RFR(s): 8149036: Add UL tracing for thread related events at os level
David Holmes
david.holmes at oracle.com
Thu Feb 25 04:14:57 UTC 2016
Hi Thomas,
Seems this has already been pushed so a small follow up may be needed.
On 25/02/2016 3:47 AM, Thomas Stüfe wrote:
> Hi David,
>
> thank you for the review!
>
> New webrev:
> http://cr.openjdk.java.net/~stuefe/webrevs/8149036-add-tracing-for-thread-events/webrev.03/webrev/
Thanks for the updates.
src/os/solaris/vm/os_solaris.cpp
Style-nit:
static char* describe_thr_create_attributes(char* buf, size_t buflen,
size_t stacksize, long flags)
{
should be:
static char* describe_thr_create_attributes(char* buf, size_t buflen,
size_t stacksize, long flags) {
Similarly for describe_beginthreadex_attributes.
---
src/share/vm/runtime/thread.cpp
Looking more closely I'm curious about the choice of location for the
"thread exiting/detaching" report.
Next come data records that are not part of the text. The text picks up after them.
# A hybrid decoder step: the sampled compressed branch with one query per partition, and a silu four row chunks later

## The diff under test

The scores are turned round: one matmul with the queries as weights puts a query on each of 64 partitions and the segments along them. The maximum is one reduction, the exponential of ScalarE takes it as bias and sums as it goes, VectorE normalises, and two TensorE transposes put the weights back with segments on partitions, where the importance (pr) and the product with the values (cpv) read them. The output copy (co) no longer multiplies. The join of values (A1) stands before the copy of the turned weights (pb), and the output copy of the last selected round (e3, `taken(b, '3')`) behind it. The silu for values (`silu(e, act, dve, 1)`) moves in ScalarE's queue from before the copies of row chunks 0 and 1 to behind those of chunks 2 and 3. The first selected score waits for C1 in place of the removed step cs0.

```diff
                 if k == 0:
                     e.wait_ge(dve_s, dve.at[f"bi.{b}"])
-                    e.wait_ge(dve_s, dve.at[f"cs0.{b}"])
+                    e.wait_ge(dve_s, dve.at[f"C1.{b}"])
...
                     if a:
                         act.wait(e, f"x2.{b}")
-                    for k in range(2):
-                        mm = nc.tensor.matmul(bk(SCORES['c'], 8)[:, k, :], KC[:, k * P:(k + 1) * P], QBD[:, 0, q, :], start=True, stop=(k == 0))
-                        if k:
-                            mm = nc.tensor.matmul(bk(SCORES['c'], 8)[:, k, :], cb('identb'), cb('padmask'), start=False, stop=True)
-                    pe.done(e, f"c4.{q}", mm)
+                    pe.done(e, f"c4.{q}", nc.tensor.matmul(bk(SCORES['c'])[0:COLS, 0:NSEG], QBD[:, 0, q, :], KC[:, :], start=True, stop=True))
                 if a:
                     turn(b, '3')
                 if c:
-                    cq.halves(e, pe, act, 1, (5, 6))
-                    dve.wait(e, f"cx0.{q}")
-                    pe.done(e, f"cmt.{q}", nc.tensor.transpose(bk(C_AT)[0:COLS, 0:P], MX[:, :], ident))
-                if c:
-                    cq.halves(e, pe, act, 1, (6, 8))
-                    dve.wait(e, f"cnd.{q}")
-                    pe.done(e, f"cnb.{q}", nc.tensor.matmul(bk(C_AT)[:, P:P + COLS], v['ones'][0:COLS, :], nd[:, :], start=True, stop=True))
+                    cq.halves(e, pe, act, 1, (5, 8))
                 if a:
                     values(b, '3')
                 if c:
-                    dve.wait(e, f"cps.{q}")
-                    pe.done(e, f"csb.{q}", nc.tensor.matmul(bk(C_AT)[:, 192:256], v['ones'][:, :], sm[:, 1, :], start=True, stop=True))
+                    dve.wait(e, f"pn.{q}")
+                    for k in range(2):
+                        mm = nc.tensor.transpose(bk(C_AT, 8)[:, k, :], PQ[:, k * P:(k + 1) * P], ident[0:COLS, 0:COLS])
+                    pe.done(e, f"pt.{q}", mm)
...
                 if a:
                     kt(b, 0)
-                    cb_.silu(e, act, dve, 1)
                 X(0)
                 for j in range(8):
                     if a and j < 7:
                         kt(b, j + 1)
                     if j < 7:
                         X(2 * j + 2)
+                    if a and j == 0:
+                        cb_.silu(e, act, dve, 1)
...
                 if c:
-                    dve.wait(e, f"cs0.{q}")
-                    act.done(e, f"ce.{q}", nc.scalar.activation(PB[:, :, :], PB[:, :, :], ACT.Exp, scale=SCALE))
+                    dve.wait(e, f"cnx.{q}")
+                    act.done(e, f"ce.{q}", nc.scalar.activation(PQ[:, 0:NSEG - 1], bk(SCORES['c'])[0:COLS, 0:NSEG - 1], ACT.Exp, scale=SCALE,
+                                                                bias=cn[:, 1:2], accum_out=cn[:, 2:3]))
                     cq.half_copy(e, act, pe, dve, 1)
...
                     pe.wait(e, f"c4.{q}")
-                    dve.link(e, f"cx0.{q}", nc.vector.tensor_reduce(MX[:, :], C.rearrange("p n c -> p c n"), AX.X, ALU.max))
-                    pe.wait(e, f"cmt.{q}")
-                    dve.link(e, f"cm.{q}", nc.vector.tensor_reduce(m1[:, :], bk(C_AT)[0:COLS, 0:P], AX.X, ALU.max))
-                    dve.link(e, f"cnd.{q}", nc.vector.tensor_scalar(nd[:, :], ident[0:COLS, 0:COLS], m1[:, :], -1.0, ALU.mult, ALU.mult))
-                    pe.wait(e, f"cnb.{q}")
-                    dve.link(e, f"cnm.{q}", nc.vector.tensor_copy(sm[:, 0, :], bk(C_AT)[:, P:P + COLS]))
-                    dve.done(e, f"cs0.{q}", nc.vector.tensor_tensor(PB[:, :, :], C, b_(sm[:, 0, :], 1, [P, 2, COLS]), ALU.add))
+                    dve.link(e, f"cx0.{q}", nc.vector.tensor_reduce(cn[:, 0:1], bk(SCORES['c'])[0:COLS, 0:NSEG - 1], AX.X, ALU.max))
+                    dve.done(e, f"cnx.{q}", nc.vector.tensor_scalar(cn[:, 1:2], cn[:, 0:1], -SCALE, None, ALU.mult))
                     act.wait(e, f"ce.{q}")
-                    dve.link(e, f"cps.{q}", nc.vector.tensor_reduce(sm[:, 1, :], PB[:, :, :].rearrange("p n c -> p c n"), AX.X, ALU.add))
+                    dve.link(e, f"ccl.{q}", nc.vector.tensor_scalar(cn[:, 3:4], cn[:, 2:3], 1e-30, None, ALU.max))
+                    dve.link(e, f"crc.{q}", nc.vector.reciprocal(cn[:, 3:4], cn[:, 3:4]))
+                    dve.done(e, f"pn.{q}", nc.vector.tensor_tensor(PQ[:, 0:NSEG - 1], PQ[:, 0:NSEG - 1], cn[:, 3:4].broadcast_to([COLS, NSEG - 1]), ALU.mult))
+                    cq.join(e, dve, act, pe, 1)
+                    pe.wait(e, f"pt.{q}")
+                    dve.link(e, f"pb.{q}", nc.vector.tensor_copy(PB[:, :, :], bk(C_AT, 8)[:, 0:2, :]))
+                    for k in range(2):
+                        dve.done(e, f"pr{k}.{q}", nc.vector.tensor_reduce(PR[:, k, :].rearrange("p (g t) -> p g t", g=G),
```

Why in the middle of
JavaThread::exit? And why not on the destroy_vm path? I would have put
this right before Threads::remove(this). It also took me a while to
realize why I saw a lot of "Thread finished" but no "exiting" - they
were non JavaThreads. So maybe we should say "JavaThread exiting/detaching"?
---
Now that I can see the output I also noticed other nits - sorry:
[0.081s][info ][os,thread] Thread is alive (tid: 18347, pthread id:
2660186944).
[0.083s][info ][os,thread] Thread finished (tid 18347, pthread id
2660186944).
the alive line has colons and the finished line does not.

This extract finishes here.